Investment banking revenues increased $24.2 million or 65% to $61.2 million in
the first nine months of 1998 from $37.0 million for the first nine months of
1997. The improvement in investment banking revenues resulted from higher
public offering revenues during the first six months of the year and increased
fees from advisory and merger and acquisition activities during 1998.
Asset management revenues grew $4.1 million or 28% to $18.8 million in the first
nine months of 1998 from $14.7 million in the first nine months of 1997. This
revenue increase reflected the overall growth in assets under management, which
resulted from both new money added to the funds as well as asset appreciation
arising from equity market performance.
Interest income increased $6.6 million or 20% to $38.7 million in the first nine
months of 1998 from $32.1 million in the first nine months of 1997, due
primarily to the combination of higher interest income on customer margin
balances and greater stock borrow activity. Interest expense, excluding those
expenses associated with financing the Acquisition, increased $3.7 million or
22% to $20.5 million for the first nine months of 1998 from $16.8 million in
the comparable 1997 period mainly reflecting the financing of higher average
inventory balances.
Compensation and benefits expense increased $31.4 million or 18% to $209.3
million for the nine months ended September 30, 1998 from $177.9 million in the
same period in 1997, primarily due to increased incentive and
production-related compensation attributable to higher revenues. Compensation
and benefits as a percentage of net revenues were 65% for the first nine months
of both 1998 and 1997.
All other operating expenses increased an aggregate of $9.3 million or 13% to
$78.4 million for the first nine months of 1998 from $69.1 million for the
first nine months of 1997. In addition, all other operating expenses as a
percentage of net revenues declined to 24% in 1998 from 25% in 1997.
Promotional expenses increased $2.6 million or 36% to $9.9 million for the
first nine months of 1998 from $7.3 million in the comparable 1997 period due
to increased spending on research conferences, advertising, business development
and travel in 1998. Other expenses increased $3.6 million or 17% to $24.8
million for the nine months ended September 30, 1998 from $21.2 million in the
comparable 1997 period.
The Company's income tax provisions for the nine months ended September 30, 1998
and 1997 were $13.1 million and $9.1 million, respectively.
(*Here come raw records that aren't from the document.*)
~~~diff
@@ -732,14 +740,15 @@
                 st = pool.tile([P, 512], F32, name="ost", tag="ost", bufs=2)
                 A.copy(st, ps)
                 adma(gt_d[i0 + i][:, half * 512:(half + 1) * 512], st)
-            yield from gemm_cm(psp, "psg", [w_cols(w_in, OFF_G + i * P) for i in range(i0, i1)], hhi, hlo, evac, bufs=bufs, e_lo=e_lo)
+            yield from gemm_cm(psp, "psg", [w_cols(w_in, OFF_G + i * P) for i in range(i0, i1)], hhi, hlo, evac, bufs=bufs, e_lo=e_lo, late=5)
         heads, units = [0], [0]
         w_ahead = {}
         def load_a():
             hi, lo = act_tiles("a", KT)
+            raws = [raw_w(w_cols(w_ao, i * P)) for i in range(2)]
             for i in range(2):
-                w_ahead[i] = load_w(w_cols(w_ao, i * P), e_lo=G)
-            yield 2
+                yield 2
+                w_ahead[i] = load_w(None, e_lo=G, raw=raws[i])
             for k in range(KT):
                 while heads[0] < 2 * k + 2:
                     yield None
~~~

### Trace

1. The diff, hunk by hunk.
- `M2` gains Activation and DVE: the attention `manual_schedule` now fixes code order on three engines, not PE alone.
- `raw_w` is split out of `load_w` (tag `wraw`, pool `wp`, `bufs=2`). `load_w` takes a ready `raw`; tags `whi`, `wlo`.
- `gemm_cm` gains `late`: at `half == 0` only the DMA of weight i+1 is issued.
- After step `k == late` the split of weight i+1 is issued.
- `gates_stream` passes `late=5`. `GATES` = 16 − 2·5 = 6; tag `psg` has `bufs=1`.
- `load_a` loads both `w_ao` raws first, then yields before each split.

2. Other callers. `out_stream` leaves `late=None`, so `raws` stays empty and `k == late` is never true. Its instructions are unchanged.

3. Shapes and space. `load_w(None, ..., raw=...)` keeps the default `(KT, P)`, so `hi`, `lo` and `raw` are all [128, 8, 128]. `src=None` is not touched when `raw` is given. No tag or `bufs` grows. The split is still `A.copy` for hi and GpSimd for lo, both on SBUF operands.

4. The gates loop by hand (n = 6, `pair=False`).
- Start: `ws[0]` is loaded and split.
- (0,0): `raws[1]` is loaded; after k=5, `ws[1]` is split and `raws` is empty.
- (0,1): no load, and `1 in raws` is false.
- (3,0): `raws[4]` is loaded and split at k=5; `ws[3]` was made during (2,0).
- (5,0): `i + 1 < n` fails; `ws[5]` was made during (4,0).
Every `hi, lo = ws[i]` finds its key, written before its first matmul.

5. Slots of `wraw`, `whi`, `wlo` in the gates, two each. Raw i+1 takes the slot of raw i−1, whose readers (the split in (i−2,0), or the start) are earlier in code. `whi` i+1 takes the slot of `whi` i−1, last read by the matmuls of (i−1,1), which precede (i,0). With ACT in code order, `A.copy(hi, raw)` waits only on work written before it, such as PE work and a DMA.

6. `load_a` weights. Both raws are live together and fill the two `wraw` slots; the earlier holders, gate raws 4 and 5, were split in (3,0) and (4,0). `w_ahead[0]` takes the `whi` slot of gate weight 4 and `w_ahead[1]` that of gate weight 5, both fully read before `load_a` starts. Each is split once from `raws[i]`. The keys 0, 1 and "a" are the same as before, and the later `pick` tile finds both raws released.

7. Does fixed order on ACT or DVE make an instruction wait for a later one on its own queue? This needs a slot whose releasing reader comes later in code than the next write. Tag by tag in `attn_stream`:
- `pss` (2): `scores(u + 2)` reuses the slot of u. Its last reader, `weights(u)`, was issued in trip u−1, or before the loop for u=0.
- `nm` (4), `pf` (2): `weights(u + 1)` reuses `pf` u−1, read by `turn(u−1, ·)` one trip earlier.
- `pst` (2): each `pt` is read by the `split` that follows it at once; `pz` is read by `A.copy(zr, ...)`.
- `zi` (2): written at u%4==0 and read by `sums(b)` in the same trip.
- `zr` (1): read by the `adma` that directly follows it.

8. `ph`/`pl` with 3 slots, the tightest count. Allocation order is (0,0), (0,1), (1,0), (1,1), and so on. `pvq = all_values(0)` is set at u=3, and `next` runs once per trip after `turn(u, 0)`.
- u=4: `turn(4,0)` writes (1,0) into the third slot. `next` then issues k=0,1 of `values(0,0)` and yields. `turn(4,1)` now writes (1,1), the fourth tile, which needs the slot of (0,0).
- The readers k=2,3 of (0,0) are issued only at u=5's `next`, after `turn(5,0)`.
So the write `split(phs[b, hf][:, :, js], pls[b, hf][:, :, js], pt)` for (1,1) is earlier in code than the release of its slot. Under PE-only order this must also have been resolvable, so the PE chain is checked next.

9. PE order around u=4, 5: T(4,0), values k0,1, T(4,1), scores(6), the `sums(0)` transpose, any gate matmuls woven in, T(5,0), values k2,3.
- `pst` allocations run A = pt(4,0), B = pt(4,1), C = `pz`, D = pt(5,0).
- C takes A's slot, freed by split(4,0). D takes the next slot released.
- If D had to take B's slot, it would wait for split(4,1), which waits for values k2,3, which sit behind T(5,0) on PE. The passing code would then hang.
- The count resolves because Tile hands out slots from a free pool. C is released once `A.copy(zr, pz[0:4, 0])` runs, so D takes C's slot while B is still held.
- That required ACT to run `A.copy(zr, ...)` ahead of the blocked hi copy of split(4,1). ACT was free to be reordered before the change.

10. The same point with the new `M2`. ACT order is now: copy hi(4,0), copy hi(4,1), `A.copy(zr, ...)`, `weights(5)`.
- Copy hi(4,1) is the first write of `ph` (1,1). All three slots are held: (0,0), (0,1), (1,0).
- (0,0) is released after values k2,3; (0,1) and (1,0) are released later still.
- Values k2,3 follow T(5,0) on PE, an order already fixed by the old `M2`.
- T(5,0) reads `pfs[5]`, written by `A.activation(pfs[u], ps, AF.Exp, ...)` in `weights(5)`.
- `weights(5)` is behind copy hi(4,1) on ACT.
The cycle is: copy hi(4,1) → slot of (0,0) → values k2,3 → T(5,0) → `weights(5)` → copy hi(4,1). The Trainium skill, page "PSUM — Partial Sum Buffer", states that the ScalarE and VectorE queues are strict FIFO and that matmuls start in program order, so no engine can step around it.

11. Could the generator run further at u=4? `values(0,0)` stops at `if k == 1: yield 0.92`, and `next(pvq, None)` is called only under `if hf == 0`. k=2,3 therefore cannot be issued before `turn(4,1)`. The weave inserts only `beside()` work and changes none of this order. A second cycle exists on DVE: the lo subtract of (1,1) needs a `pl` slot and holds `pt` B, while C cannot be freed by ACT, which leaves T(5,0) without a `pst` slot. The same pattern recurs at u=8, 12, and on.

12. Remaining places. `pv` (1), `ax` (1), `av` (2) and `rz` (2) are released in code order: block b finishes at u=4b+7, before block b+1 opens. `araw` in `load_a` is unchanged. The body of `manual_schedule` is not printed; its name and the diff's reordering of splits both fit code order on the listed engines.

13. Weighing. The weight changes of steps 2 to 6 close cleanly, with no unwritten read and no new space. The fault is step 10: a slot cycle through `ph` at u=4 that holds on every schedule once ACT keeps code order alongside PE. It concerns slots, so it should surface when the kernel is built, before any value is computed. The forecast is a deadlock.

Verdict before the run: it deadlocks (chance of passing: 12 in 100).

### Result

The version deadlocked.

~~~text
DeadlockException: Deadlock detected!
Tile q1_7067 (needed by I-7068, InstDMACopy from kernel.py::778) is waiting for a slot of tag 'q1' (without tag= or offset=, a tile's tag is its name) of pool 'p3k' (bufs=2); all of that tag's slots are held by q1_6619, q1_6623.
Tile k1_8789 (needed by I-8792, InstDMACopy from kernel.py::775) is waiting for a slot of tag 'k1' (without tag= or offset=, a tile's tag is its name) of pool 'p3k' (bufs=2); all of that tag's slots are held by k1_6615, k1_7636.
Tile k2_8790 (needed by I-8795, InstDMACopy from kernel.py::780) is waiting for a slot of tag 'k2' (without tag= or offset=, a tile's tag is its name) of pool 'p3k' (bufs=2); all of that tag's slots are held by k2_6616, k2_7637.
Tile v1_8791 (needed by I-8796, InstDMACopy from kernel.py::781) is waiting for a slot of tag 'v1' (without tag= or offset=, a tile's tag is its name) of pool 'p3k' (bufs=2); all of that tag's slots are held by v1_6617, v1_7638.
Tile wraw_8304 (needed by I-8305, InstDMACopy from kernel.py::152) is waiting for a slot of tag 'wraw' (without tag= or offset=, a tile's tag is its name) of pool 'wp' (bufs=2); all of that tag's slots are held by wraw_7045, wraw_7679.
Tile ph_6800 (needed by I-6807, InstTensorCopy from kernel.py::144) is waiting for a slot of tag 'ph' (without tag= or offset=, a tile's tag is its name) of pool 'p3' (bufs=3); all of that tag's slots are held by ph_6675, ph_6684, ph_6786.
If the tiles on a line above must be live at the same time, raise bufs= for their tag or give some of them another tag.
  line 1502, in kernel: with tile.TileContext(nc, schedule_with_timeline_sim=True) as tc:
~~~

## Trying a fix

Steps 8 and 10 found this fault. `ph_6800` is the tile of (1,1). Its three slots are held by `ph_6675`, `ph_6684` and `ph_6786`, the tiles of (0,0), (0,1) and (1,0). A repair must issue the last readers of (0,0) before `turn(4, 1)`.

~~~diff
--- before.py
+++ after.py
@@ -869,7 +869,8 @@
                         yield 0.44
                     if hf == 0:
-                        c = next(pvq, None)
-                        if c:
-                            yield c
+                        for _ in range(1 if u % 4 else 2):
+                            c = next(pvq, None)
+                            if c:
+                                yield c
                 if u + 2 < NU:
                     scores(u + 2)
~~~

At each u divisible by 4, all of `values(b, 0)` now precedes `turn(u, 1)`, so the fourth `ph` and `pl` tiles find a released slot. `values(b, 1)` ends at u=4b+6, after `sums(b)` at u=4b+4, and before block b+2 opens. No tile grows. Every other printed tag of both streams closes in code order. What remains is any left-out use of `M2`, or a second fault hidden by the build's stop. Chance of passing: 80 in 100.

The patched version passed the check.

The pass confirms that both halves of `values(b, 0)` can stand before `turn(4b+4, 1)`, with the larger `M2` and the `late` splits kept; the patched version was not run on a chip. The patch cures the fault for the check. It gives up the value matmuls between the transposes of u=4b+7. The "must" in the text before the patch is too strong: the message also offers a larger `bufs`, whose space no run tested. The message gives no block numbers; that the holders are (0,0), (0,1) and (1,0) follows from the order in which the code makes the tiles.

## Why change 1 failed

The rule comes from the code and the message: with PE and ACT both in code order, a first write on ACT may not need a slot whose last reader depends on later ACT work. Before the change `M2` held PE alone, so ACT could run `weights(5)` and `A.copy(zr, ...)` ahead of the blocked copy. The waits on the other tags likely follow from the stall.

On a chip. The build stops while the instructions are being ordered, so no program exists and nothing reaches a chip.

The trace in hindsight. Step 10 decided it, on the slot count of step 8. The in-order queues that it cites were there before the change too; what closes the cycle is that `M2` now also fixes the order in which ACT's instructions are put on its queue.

The effective tax
rate was 40% for the nine months of 1998 were down from 42% for the nine months
of 1997 reflecting an increase in book income not subject to tax.
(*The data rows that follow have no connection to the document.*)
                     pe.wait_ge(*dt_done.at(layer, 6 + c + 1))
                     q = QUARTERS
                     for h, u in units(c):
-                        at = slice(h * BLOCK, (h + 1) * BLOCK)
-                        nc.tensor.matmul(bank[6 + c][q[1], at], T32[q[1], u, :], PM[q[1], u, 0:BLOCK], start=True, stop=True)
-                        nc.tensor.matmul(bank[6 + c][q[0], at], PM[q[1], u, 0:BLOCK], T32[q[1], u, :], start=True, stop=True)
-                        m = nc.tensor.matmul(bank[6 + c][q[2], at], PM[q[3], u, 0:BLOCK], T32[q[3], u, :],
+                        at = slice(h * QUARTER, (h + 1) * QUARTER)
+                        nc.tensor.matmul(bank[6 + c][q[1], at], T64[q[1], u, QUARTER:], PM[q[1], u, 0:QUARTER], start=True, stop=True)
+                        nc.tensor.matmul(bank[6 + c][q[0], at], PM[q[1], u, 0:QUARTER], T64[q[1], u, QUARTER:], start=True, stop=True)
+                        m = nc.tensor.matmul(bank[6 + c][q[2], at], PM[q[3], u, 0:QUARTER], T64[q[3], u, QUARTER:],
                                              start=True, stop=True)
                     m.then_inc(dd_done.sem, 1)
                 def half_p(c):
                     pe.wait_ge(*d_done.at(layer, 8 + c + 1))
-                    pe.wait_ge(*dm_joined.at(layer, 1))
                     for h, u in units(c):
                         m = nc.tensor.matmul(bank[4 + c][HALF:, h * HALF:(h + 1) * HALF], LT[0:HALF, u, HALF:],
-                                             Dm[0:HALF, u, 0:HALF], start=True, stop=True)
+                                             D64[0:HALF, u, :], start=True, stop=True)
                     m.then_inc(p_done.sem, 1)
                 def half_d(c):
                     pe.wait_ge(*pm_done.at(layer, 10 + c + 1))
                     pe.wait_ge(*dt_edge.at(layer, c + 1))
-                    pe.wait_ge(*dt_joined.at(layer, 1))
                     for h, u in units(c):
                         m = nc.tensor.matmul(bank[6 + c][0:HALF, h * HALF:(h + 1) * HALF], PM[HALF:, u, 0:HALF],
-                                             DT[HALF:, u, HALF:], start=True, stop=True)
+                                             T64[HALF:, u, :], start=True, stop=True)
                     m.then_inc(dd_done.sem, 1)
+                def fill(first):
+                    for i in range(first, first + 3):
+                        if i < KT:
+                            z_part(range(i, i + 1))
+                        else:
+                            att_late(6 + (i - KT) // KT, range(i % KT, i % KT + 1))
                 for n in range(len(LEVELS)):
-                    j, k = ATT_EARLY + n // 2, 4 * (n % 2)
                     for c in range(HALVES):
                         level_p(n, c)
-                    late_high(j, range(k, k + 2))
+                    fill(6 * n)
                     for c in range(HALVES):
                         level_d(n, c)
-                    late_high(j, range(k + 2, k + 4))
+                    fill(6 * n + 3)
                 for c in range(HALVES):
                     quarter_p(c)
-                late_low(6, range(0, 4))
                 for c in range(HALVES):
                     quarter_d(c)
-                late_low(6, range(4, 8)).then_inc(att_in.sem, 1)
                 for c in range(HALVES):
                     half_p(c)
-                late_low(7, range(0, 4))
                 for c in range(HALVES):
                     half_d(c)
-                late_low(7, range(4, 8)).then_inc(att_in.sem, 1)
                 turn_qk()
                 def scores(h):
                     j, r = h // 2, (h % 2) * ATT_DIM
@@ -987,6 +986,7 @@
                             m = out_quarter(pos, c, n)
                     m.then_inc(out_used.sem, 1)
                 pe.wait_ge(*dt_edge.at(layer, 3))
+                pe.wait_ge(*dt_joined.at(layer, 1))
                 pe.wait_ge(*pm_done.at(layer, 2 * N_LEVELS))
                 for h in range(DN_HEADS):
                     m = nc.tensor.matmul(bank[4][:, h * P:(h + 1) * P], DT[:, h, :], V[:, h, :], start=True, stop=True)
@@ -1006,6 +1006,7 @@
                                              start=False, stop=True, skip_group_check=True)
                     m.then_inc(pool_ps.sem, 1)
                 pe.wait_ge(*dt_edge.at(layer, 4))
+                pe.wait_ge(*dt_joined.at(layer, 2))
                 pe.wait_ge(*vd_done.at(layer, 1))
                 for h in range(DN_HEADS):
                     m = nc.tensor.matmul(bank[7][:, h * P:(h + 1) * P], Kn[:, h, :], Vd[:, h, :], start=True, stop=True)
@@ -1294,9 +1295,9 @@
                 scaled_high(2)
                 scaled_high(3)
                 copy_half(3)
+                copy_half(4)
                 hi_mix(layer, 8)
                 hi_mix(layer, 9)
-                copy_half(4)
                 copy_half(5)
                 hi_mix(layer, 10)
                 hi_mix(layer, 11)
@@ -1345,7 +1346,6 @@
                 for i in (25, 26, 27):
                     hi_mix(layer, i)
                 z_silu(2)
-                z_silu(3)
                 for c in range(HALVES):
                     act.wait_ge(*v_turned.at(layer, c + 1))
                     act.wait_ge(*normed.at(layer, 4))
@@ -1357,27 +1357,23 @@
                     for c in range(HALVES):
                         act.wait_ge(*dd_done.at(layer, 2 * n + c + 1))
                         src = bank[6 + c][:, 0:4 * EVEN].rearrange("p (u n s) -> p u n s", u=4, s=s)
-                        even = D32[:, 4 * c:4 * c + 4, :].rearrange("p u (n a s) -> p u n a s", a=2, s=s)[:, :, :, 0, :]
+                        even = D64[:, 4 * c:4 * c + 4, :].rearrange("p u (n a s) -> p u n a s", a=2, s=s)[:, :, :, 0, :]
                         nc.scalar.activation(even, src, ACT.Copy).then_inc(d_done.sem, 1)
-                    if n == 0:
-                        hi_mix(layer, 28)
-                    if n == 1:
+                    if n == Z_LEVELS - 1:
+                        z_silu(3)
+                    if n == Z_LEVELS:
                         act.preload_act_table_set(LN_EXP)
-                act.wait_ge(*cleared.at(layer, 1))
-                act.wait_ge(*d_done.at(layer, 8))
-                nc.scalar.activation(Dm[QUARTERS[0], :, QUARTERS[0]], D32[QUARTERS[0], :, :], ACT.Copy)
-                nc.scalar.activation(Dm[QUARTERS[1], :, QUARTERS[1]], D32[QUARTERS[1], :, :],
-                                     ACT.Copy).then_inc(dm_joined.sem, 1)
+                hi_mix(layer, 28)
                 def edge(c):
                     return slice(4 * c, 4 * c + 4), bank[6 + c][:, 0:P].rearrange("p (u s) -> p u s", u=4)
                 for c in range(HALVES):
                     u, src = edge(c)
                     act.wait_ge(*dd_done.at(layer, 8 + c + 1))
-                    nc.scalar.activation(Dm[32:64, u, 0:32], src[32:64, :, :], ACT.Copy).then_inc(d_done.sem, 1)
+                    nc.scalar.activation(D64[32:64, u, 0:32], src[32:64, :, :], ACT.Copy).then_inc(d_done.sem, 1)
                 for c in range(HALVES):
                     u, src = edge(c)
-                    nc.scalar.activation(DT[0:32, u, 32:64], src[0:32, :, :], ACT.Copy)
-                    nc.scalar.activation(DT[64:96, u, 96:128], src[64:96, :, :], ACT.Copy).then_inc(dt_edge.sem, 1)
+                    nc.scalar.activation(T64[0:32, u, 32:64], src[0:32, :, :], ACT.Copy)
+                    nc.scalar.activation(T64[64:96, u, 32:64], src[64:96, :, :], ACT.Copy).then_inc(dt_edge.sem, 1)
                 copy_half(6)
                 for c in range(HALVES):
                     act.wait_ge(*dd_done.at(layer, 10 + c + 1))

Liquidity and Capital Resources
The Company receives dividends, interest on loans and other payments from its
subsidiaries which are the Company's primary source of funds to pay expenses,
service debt and pay dividends. Distributions and interest payments to the
Company from its registered broker-dealer subsidiaries, which are expected to be
the Company's primary sources of liquidity, are restricted as to amounts which
may be paid by applicable law and regulations. The Net Capital Rules are the
primary regulatory restrictions regarding capital resources (See Note 5 of the
financial statements). The Company's rights to participate in the assets of any
subsidiary are also subject to prior claims of the subsidiary's creditors,
including customers of the broker-dealer subsidiaries.
On April 2, 1998, the Company completed the offering of its Common Stock of
7,400,000 shares plus an over allotment of 1,110,000 shares, including
4,200,000 shares sold by the Company.
Borrowings under the Credit Agreement were repaid in full with the net proceeds
of the Offering to the Company, leaving the Company with $17.9 million of
indebtedness under a fixed asset credit facility secured by the Company's fixed
assets. In August 1998, the Company entered into a new revolving credit
agreement whereby participating banks have made commitments totaling $50
million. Under the new credit agreement, the Company has the option to borrow
at the federal funds rate or the eurodollar rate (each plus applicable margin
as defined, ranging from 0.50% to 0.75% based on a calculated leverage ratio)
or the agent's base rate. Borrowings under the new credit agreement may be
prepaid without penalty and the agreement matures on August 21, 2001.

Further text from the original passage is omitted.